Said Jim Donald, chairman, president and CEO, "Outstanding effort and execution were keys to our strong third-quarter financial and operating performance, despite a recessionary economy and the uncertainties surrounding the tragedy of Sept. 11."
Giblen sees Pathmark as a "wonderful" turnaround story. "They are choosing to invest margin to drive market share, yet comps are still on the flat side."
"They have been able to restructure, and that has been driving earnings growth," said Murphy. PENN TRAFFIC CO., Syracuse, N.Y., sales rose 1.2%. Operating profit was up 7.7%. Comps increased 2.3% in the third, but fell flat to 0.9% in the fourth.
"A softening economy and a greater-than-normal amount of promotional activity made the fourth quarter a challenging one for us," said Joseph Fisher, Penn Traffic's president and CEO.

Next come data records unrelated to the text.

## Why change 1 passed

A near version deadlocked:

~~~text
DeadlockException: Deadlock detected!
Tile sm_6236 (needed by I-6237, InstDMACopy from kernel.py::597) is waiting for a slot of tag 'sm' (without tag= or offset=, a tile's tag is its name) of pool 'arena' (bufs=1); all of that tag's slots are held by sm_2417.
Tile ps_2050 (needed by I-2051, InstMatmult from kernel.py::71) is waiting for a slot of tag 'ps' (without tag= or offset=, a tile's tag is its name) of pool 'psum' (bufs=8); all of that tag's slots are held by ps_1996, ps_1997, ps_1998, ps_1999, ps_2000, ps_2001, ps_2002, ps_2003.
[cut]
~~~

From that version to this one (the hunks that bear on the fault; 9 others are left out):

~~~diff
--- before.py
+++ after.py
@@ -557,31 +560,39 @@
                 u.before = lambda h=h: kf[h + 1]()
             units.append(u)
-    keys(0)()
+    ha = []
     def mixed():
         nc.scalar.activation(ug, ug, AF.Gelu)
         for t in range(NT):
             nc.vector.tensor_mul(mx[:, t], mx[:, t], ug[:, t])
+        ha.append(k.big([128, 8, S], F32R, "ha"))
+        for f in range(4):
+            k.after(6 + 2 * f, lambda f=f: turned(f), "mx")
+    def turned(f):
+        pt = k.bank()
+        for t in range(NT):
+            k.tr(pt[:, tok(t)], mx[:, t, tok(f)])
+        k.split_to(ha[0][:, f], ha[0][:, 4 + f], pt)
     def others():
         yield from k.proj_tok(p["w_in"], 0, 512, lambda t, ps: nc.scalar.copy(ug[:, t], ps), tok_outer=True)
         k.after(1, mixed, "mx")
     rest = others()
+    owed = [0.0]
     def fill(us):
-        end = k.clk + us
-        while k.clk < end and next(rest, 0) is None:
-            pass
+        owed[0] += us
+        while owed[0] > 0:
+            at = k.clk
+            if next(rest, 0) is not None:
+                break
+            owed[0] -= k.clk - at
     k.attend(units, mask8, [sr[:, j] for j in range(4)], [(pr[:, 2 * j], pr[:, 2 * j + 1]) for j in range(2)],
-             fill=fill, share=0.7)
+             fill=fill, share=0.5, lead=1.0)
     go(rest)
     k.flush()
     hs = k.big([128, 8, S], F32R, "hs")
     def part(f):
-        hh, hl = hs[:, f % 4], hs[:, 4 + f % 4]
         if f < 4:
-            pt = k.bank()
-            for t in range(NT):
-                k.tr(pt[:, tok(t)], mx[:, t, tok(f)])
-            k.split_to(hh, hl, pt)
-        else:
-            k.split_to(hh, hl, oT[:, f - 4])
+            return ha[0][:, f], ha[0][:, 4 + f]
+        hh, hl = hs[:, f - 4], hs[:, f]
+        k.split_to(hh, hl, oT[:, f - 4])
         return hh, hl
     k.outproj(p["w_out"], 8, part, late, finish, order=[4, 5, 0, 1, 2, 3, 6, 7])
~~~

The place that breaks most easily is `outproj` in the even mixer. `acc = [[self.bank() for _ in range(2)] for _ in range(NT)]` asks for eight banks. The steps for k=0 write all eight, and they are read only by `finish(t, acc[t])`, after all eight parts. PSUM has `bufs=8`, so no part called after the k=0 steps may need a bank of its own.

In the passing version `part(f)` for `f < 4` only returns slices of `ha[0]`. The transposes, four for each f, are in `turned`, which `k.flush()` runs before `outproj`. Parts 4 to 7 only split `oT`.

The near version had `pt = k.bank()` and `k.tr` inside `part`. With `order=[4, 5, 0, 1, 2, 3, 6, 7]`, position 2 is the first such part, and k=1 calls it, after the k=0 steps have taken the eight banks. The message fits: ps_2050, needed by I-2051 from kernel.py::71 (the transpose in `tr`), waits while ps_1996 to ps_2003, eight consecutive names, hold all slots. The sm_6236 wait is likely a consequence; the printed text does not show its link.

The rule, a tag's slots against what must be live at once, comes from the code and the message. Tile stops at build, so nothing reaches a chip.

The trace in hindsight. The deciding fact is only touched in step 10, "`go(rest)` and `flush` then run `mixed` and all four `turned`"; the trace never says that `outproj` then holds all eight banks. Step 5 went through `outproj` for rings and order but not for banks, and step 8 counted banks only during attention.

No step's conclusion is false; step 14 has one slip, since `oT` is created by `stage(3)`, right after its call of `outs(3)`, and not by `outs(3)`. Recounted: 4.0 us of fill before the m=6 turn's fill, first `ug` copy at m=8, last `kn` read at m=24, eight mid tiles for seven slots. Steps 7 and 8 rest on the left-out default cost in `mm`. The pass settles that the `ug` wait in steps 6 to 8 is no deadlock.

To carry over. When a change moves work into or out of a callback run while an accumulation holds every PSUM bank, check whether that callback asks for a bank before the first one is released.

Said Giblen, "Joe Fisher has done a great job in getting things accomplished in terms of quick payback on initiatives long overdue. The company has driven positive comps and EBITDA growth. The short-term performance is better than the premium quality companies."
HARRIS TEETER, Mathews, N.C., sales were flat at 0.1%, but operating profit rose 43%. Comps were up 2.5% in the fourth quarter and fell to a minus 1.1% in the first.
"Harris Teeter's earnings have picked up nicely," said Husson. "Sales are still rather difficult to come by, but it looks like they have been successful in refocusing their business on core markets rather than having poor-performing stores stuck out in the provinces like Atlanta. Getting out of those areas and focusing on the Carolinas has been a big win for them. We conducted a recent competitive study in the marketplace indicating that consumers that shop Harris Teeter are very impressed by them."